For years here at Adventures in Irony, I gleefully held to a word target of 666 each week. Just for the giggles. That ended when these columns started being too short during layout. The editor said, “Hey, your columns are shrinking! Send a few extra words.”
I’ve finally figured out what’s caused the shrinkage. No, it wasn’t the cold weather (haha, very funny). It was Trump’s fault.
I’m serious! What I’ve realized was, ever since Trump has dominated the news, even before he was elected, the lengths of the individual words in these writings have on average decreased.
You don’t need 50-cent words to describe Donald Trump, his opinions, or his actions. Nickel and dime words are all it takes to talk about the five-and-dime president.

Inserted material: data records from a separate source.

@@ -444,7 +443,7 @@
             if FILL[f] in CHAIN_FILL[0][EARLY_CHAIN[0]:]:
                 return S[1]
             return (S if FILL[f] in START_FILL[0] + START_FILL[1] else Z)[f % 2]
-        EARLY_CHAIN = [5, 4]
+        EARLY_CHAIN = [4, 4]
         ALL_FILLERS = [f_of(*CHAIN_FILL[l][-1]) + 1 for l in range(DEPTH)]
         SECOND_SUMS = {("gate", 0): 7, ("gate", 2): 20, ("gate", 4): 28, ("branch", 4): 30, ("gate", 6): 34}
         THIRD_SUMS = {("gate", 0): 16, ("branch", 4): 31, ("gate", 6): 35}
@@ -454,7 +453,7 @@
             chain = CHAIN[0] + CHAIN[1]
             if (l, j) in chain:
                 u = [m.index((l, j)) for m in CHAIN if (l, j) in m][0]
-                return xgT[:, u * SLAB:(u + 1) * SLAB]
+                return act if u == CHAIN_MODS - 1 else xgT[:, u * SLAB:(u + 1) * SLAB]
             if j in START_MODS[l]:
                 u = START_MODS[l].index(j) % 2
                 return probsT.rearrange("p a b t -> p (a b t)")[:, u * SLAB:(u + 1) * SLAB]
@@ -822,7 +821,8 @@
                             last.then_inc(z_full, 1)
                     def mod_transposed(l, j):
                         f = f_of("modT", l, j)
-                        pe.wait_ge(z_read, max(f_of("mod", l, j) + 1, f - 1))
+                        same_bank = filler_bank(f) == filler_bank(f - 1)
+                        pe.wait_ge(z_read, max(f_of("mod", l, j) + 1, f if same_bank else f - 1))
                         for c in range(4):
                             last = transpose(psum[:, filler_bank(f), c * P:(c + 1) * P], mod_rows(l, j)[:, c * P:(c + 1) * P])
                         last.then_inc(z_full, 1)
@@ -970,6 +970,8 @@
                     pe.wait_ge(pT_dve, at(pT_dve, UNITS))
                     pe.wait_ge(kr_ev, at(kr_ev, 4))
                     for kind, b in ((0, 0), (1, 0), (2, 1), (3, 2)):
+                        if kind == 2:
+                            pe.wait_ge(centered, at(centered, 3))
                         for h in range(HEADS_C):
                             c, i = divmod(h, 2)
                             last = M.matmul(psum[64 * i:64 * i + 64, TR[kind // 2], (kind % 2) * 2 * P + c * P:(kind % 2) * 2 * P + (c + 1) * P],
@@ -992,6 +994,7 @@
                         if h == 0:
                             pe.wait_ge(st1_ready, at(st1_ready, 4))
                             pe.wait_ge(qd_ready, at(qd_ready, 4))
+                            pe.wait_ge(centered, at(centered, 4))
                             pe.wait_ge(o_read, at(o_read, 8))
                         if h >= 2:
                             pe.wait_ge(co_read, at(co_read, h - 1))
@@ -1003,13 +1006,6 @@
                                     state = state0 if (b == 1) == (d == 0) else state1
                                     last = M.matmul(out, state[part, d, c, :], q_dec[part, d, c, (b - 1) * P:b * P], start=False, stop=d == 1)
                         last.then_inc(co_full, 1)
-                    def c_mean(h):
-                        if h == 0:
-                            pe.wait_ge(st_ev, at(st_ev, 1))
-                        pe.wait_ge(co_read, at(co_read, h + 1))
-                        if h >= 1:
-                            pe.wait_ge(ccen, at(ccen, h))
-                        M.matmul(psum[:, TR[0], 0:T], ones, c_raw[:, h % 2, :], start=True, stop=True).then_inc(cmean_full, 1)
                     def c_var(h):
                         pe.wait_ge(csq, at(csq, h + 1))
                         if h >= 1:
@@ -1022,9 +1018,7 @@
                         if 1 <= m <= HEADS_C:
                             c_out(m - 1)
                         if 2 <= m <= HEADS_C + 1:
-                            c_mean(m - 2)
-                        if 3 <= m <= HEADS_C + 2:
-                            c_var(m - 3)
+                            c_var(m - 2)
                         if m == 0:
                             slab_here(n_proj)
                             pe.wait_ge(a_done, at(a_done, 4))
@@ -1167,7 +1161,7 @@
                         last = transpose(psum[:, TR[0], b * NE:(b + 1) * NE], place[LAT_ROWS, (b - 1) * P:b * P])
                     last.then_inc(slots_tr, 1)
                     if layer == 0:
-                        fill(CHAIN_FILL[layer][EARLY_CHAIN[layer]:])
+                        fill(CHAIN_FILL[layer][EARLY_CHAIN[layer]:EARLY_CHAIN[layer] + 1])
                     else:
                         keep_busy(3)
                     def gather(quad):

The shorter the words, the more you need. We are now encroaching upon 777. A year from now I expect that as this Trump shrinkage effect continues, all my words will be four letter words, on average, and we’ll be up to 888 of them per week.
Speaking of unexpected effects, I’ve been dwelling lately on unintended consequences. I was delighted to see that Wikipedia has an article on “unintended consequences,” laying out the history of the concept, going back to John Locke and detailing varieties of unintended consequences and the kind of conditions that lead to them.
I have some favorite examples of my own. Building I-5 up the middle of Seattle was supposed to solve Seattle’s traffic problems. Instead it created as many new problems as it fixed by making it hard to travel east-west across it, among other things.
A consequence down the road of all that east-west split has been that city planners have since become tunnel-happy. The idea being that a tunnel doesn’t interfere as much with surface traffic. It comes with a lid already.
An intended consequence of the viaduct replacement tunnel under First Avenue is that the Seattle waterfront will be prettified and people will flock to the new parks and property values will soar along Alaskan Way (even more than they already have.)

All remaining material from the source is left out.